Mais livros nos fazem mais livres


O Jornal Folha de São Paulo, traz no seu caderno Mais um texto interessante de Renato Mezan que vale a pena ler, para os nossos leitores reproduzimos aqui na integra.

Não lê por quê?

Desdém do presidente pela leitura, que não se justifica pelas origens humildes, presta um desserviço ao Brasil


Uma frase dita pelo presidente Lula em sua entrevista à revista "Piauí" deste mês vem dando o que falar: não é por falta de tempo que não lê blogs, sites, jornais ou revistas, mas porque tem "problema de azia". A observação provocou reações de jornalistas e colunistas, e é provável que tenha causado mal-estar na comunidade acadêmica, assim como entre os brasileiros com maior nível cultural. Nenhuma ideia pode ser examinada sem referência ao seu contexto. O presidente não estava falando das virtudes ou malefícios da leitura em geral, mas apenas do efeito que tem sobre ele o noticiário, em especial o político; assim, seria descabido inferir do que disse uma suposta opinião negativa da sua parte sobre o ato ou o costume de ler.

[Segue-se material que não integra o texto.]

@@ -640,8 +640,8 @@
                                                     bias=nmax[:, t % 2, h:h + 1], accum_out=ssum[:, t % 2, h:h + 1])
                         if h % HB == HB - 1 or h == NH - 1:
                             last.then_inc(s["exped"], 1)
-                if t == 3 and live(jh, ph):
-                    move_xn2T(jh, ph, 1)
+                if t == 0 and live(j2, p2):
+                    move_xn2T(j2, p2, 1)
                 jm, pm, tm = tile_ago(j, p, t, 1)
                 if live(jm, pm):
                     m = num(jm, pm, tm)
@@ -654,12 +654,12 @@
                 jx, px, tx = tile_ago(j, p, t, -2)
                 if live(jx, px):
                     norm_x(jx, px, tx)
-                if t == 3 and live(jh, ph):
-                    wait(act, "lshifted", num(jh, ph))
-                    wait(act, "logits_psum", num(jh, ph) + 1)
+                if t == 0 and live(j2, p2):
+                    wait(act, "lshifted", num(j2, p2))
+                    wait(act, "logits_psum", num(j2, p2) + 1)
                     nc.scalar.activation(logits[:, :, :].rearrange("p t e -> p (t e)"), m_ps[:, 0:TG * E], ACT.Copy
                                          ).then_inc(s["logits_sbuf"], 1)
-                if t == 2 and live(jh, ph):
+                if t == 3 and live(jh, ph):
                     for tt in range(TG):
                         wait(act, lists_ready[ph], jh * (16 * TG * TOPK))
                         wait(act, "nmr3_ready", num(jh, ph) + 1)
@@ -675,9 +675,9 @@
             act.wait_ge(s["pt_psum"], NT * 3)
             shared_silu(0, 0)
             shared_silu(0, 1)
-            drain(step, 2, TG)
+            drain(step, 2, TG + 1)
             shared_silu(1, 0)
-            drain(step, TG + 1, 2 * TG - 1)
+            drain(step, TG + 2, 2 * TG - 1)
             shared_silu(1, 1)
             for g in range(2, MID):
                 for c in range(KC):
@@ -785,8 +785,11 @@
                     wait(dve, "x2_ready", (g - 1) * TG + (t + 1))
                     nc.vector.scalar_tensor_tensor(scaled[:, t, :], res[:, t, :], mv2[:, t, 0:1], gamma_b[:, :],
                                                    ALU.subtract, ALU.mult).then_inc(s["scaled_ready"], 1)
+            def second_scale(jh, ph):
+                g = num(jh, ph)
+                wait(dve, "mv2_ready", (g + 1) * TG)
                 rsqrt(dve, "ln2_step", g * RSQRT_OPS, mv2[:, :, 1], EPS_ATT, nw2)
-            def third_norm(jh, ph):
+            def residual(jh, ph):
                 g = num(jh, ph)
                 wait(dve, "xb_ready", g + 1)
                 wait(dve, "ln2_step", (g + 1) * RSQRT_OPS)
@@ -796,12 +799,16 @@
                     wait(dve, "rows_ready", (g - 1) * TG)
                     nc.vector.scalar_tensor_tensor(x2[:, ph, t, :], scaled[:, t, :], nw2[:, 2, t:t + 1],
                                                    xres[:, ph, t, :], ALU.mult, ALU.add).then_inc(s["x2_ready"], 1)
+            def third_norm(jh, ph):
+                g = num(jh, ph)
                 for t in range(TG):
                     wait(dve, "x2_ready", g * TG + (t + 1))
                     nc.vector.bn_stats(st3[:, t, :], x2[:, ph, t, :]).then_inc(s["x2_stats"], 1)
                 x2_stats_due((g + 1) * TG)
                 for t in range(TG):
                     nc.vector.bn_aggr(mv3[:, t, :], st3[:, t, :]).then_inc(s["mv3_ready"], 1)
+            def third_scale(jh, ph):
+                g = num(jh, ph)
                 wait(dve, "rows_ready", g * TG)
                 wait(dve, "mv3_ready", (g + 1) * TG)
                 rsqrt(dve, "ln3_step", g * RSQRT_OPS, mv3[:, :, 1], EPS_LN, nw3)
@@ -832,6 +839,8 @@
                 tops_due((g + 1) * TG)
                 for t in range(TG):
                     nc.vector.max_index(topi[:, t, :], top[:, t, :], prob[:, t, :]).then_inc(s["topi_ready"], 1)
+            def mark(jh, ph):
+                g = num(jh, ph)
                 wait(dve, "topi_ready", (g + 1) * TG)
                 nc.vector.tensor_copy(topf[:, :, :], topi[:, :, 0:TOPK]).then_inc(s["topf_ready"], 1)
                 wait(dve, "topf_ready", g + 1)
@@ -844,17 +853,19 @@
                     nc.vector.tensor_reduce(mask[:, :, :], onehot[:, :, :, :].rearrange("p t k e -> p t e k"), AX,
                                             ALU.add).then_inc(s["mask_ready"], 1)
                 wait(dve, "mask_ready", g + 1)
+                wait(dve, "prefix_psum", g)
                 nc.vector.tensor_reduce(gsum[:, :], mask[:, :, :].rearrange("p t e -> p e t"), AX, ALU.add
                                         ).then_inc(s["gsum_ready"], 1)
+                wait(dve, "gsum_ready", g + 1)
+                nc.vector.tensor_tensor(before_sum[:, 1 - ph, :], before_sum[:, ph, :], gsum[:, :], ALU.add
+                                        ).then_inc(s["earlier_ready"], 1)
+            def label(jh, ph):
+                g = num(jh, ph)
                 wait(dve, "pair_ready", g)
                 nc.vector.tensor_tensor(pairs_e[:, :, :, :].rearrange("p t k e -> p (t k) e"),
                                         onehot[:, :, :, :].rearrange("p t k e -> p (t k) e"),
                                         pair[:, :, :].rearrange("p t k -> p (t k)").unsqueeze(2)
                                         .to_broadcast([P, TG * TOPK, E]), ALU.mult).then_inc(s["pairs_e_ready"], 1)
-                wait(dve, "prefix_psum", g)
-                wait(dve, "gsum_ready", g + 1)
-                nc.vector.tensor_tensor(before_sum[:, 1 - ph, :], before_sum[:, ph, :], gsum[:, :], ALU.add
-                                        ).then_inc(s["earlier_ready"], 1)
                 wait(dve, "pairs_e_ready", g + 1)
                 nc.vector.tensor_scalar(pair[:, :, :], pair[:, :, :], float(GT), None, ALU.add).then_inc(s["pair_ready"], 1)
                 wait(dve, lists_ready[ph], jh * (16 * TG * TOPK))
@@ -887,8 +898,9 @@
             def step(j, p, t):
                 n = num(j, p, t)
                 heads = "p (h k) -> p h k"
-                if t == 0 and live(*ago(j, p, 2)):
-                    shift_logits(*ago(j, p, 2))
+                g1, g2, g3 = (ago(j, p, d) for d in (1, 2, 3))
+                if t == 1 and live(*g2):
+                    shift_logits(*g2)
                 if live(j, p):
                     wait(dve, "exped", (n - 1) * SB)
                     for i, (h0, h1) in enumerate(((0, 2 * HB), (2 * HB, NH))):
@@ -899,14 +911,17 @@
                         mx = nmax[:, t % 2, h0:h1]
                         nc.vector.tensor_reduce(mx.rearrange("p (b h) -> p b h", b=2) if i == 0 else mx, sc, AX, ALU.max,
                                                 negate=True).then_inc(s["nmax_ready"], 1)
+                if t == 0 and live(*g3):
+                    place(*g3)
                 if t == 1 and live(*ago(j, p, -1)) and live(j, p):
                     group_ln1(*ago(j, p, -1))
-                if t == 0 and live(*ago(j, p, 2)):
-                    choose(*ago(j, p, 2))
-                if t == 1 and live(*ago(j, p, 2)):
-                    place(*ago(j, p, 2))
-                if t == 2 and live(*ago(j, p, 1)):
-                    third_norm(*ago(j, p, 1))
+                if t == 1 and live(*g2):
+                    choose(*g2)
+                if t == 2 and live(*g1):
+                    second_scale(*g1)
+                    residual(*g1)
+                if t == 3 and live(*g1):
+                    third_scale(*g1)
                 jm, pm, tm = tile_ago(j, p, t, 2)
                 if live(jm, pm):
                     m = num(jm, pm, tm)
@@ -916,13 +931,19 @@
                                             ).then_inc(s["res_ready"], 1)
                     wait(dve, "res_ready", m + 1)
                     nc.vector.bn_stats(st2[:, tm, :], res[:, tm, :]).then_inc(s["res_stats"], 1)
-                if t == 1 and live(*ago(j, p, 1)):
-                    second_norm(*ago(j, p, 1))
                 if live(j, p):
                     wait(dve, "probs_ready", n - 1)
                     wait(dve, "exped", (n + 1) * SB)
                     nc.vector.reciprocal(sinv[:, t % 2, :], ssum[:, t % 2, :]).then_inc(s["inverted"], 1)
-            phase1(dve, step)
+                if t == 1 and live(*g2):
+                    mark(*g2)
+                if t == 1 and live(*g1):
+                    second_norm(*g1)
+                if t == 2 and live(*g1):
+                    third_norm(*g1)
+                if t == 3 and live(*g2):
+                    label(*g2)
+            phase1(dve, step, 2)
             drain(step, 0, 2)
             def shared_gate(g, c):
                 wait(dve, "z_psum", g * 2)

Contudo, nos parágrafos seguintes à declaração -que também delimitam o contexto dela-, fala do seu lazer: ora, se deste fazem parte "pescar, jogar cartas, conversar", brilha pela ausência qualquer menção à leitura de livros e, igualmente, a qualquer outra atividade cultural.

Dirá o leitor que isso se deve à sua origem humilde? Além de ser uma generalização indevida, tal explicação deixa de lado o fato de que muitas pessoas nada abonadas frequentam shows, veem filmes de apelo popular, visitam exposições divulgadas pela mídia ou vão ouvir música erudita, quando essas coisas são oferecidas a preços que cabem no seu bolso ou mesmo gratuitamente. Horas na fila Que o diga quem esperou horas para entrar na exposição de Rodin, espremeu-se nas filas de "Dois Filhos de Francisco" e "Tropa de Elite" ou se dispõe a enfrentar a multidão que acorre ao parque Ibirapuera para ouvir as orquestras estrangeiras que de vez em quando se apresentam no parque. Atenhamo-nos, porém, ao capítulo livros.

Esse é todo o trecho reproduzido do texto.